» **THE INPUT**

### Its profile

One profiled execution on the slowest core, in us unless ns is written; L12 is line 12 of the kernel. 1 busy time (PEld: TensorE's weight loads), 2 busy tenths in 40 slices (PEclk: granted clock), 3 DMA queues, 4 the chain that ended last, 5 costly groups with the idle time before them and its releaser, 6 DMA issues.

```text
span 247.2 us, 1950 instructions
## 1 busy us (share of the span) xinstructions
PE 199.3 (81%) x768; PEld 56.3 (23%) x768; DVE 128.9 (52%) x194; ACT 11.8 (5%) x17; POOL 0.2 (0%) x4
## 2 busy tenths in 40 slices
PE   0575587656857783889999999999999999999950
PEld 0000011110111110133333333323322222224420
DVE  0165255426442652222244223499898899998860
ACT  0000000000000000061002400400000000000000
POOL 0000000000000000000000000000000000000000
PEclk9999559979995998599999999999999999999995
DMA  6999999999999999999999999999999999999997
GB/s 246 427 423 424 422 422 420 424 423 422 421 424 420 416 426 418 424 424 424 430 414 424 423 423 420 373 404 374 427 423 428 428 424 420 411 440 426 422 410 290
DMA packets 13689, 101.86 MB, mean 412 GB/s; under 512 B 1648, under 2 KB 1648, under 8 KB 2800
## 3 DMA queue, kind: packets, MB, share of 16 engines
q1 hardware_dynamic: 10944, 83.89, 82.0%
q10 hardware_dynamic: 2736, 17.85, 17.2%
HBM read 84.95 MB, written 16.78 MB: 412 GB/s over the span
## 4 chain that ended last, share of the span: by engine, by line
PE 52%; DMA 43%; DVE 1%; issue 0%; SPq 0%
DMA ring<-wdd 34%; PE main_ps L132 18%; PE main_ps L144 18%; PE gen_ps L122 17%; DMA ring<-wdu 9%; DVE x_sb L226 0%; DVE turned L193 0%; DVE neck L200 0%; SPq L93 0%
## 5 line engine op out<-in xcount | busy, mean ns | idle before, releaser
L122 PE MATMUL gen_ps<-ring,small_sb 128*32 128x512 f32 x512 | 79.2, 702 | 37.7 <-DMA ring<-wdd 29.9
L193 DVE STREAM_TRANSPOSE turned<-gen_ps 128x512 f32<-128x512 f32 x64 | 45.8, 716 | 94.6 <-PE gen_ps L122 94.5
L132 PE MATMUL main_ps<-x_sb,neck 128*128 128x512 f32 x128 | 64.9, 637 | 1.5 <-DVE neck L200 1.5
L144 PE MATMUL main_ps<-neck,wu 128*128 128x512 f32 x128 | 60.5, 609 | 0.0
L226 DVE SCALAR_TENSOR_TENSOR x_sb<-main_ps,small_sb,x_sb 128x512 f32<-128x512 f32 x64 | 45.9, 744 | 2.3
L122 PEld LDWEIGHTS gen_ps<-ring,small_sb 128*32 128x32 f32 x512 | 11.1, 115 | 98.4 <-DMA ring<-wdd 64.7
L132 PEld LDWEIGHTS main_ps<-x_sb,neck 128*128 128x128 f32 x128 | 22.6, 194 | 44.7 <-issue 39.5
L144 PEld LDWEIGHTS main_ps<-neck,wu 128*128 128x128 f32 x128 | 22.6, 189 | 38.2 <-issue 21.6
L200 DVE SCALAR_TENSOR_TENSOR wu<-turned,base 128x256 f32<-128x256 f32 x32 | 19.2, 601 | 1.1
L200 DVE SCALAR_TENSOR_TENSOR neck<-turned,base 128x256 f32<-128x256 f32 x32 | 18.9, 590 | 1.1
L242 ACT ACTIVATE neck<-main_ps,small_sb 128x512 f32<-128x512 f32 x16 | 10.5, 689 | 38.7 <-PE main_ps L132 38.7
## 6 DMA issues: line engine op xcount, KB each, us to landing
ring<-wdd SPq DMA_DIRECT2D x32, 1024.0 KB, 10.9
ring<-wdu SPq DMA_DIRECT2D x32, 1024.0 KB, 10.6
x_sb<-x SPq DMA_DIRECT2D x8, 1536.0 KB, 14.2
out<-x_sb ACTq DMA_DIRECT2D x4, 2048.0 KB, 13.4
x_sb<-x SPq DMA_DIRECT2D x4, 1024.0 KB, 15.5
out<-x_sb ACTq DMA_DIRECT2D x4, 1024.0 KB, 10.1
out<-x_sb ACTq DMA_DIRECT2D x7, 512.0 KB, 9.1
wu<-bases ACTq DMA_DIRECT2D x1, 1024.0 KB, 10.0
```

» **WORK INSTRUCTIONS**
Reproduce each line from the records that contains the word "packets".

» **THE COMPLETED TASK**
DMA packets 13689, 101.86 MB, mean 412 GB/s; under 512 B 1648, under 2 KB 1648, under 8 KB 2800
## 3 DMA queue, kind: packets, MB, share of 16 engines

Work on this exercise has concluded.